Figure 1: A conceptual image showing a cluster magnetic octupole comprising eight sublattice moments (small arrows) arranged in an octahedron. The long green arrow indicates the net magnetic moment. © 2024 RIKEN Center for Emergent Matter Science
Physicists at RIKEN have demonstrated how ultrafast, low-power-consumption memory devices could be realized by replacing conventional magnetic materials with novel ones1.
In conventional hard disk drives, the magnetic disk has to be physically moved to read to and write from the disk. This has the disadvantages of being slow and susceptible to mechanical problems.
A better approach would be to use electrical currents to move the walls between magnetic domains-microscopic regions in a magnetic material in which the magnetic moments align in consistent fashion.
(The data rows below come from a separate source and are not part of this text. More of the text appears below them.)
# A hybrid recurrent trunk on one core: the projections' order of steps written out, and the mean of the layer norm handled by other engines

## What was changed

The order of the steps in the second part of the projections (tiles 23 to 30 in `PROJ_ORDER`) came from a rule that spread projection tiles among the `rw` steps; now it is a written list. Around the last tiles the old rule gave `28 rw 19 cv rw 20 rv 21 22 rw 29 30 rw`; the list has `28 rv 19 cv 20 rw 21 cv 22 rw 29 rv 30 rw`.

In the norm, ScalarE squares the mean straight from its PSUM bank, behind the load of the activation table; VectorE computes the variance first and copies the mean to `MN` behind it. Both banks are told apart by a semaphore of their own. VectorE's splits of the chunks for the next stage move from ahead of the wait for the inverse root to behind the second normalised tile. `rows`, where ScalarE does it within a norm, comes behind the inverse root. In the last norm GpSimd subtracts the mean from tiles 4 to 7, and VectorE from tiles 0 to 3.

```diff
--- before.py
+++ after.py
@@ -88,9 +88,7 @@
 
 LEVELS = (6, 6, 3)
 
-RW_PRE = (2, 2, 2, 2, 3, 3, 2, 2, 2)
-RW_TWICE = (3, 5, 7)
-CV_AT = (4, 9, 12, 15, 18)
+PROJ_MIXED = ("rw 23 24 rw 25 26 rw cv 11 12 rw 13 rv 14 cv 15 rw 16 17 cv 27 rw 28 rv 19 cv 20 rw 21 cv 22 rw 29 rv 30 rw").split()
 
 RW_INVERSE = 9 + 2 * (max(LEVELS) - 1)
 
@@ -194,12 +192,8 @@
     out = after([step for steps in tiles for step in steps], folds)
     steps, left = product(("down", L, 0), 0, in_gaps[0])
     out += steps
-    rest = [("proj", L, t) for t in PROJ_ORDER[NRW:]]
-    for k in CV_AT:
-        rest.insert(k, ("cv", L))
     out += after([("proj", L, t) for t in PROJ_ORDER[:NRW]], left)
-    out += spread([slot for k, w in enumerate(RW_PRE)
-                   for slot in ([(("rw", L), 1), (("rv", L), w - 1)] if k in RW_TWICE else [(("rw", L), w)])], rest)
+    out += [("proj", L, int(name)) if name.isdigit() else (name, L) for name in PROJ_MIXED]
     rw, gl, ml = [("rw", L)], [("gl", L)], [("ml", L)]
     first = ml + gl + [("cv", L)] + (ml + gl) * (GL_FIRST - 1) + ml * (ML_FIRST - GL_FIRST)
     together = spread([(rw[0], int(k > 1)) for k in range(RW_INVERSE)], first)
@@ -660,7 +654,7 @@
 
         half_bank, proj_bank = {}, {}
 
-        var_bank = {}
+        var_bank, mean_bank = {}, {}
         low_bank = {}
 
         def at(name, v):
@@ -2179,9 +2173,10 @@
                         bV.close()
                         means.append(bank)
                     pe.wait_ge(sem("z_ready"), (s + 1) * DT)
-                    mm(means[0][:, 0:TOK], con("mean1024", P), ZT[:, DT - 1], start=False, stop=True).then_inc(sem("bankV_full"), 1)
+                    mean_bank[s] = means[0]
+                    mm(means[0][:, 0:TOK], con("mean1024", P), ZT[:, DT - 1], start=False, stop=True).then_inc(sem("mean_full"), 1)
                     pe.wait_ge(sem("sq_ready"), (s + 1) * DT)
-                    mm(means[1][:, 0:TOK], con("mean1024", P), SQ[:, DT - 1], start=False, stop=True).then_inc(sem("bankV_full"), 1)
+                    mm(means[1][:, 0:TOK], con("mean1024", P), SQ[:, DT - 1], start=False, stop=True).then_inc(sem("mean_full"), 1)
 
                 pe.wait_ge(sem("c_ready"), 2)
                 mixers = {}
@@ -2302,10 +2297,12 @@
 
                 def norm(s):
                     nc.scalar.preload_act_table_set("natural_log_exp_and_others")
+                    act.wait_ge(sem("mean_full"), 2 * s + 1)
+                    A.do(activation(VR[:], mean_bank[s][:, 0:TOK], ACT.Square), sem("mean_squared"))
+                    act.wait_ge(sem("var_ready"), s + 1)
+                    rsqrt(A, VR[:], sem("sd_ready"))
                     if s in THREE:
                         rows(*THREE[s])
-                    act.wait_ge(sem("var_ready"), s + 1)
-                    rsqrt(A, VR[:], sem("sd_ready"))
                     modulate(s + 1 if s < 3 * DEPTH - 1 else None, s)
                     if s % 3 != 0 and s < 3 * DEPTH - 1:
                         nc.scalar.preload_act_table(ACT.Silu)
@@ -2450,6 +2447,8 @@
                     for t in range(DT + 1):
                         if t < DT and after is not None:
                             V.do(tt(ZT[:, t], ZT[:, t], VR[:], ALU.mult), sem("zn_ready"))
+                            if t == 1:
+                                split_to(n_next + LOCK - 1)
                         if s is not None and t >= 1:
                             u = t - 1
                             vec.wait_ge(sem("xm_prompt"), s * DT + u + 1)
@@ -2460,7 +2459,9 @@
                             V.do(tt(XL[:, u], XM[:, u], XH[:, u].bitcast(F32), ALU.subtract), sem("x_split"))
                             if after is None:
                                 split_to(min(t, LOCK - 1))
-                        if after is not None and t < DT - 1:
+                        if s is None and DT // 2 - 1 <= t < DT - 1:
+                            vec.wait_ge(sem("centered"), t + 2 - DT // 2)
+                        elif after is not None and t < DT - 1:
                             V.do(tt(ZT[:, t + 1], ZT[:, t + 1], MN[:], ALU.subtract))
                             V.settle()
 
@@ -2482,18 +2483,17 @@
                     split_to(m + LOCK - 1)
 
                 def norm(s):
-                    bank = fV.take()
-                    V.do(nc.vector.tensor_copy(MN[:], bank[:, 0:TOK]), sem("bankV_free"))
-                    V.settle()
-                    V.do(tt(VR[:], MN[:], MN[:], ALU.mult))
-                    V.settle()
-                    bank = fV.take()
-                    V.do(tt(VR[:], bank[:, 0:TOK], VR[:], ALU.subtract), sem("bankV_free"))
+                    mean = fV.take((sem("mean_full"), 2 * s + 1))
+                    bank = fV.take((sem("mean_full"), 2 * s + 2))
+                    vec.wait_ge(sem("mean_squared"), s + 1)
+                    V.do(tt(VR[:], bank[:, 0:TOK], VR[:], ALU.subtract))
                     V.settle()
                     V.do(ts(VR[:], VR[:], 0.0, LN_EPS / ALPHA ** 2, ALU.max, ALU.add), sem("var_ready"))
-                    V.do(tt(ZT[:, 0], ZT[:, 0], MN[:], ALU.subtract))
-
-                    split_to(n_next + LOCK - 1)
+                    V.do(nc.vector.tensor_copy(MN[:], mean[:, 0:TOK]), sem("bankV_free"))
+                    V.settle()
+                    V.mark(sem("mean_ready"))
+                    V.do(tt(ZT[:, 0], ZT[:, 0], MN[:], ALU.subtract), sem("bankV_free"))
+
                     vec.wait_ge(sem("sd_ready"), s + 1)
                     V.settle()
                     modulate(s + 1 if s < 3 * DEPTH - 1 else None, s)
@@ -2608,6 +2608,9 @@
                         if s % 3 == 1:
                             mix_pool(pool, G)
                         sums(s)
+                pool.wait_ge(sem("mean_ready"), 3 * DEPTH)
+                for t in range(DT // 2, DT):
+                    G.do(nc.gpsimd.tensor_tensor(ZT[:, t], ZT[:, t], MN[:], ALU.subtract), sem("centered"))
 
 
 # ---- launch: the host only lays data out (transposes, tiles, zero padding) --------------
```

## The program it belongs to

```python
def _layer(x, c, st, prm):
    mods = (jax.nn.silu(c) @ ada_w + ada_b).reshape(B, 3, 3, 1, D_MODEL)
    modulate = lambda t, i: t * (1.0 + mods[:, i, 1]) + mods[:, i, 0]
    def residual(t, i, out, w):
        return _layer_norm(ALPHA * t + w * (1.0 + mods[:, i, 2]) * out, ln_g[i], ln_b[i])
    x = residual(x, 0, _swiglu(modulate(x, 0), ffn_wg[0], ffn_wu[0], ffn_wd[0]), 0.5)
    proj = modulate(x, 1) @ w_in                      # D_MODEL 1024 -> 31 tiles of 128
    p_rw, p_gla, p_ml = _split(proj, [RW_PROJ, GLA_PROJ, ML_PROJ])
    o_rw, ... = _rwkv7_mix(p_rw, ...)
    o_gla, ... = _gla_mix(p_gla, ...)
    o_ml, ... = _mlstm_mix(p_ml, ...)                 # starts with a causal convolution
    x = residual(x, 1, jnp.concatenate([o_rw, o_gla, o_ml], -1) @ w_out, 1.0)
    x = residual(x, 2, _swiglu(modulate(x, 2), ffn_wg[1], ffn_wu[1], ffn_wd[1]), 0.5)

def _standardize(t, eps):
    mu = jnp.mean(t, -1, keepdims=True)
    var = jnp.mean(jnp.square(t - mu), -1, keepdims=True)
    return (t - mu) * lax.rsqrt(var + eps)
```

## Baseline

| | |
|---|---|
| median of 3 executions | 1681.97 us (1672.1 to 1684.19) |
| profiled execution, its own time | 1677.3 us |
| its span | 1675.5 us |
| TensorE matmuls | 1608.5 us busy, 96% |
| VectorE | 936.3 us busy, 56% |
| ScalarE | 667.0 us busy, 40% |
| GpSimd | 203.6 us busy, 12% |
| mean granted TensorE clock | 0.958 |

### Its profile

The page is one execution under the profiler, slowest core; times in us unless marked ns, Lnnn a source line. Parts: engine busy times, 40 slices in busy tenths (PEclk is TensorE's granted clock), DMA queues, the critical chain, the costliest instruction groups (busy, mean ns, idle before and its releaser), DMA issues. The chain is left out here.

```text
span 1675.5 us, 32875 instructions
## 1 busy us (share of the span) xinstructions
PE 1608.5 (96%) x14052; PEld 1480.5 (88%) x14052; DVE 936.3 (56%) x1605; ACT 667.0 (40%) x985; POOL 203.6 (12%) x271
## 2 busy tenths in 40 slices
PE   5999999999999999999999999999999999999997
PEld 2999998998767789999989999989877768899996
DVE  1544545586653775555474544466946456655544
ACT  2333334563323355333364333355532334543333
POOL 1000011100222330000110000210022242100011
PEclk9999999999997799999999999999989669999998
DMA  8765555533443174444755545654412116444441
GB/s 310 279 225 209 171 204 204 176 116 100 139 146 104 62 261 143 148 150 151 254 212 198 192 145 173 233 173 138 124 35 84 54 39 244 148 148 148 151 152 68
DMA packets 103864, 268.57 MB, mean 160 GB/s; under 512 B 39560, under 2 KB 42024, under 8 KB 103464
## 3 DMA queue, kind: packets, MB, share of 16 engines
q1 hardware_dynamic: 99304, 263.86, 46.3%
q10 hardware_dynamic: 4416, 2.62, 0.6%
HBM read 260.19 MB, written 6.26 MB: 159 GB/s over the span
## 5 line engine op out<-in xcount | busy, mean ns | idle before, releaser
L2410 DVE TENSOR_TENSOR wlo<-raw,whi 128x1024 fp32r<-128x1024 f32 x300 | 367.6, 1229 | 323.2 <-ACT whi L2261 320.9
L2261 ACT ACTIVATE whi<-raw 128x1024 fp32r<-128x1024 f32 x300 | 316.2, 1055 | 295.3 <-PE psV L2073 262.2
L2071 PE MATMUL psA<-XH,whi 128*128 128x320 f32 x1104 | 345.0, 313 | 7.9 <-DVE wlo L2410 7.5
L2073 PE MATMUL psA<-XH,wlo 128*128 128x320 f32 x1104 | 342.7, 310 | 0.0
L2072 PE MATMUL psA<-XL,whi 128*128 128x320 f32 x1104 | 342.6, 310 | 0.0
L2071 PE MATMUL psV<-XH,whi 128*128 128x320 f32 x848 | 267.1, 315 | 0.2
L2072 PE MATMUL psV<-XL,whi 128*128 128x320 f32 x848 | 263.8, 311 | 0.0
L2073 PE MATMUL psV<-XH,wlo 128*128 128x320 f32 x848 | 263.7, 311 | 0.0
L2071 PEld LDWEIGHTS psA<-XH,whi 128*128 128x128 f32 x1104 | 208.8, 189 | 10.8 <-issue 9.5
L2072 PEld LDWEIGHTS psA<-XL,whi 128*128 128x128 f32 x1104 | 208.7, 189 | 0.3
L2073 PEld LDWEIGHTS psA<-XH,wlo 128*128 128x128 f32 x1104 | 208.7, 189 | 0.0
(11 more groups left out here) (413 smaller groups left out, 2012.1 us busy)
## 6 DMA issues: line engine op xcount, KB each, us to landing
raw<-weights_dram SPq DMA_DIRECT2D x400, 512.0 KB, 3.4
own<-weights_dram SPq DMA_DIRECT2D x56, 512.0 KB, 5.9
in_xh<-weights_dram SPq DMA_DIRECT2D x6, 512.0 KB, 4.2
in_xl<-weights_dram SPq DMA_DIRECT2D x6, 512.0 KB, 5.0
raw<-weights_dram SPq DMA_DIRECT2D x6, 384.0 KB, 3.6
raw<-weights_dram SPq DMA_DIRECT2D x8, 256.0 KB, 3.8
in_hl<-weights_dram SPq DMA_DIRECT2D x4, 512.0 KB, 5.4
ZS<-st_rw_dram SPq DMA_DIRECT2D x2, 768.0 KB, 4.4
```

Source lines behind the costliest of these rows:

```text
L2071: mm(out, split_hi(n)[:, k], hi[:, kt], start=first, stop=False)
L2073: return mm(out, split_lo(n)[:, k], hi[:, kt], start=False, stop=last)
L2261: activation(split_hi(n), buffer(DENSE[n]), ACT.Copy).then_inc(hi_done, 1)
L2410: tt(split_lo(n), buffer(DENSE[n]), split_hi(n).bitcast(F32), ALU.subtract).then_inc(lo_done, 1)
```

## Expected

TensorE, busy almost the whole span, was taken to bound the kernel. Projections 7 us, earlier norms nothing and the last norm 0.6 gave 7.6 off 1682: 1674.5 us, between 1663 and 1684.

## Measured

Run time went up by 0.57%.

So-called domain-wall devices are promising for realizing rapid, low-power memory devices.
"In the case of a hard disk drive, you have a small coil which has to be physically moved around," explains Yoshichika Otani of the RIKEN Center for Emergent Matter Science. "But for devices based on domain walls, you don't need any mechanical movement. Rather, the domain wall moves, and you can read and write information electrically without any mechanical motion."
Domain-wall devices have been investigated using ferromagnetic domains in which all the spins in a domain are parallel with each other. But these require high current densities to push the domain walls around, which results in high power consumptions. The domains also generate stray magnetic fields, which makes it challenging to cram a lot of them into a small space, making miniaturization difficult.
Antiferromagnetic domains in which the spins are arranged in alternating directions could overcome both these problems. But their low net magnetic fields are a double-edged sword-they are beneficial for miniaturization, but they make it difficult to manipulate and detect the domains.
Now, Otani and his co-workers have demonstrated a new approach for realizing domain-wall devices based on antiferromagnetic materials that overcomes this difficulty.
The secret to their approach was to use noncollinear antiferromagnets in which sublattice moments form cluster magnetic octupoles (Fig. 1). This contrasts with the much more commonly used magnetic dipoles, which have two poles and resemble tiny bar magnets.
Using this structure, the team was able to accelerate domain walls to speeds of 750 meters per second using about a hundredth of the current density needed to move ferromagnet domain walls.
The findings came as a nice surprise to the team. "We weren't confident that it would work with octupoles," says Otani. "But it actually worked when we tried it, and so we were pleasantly surprised."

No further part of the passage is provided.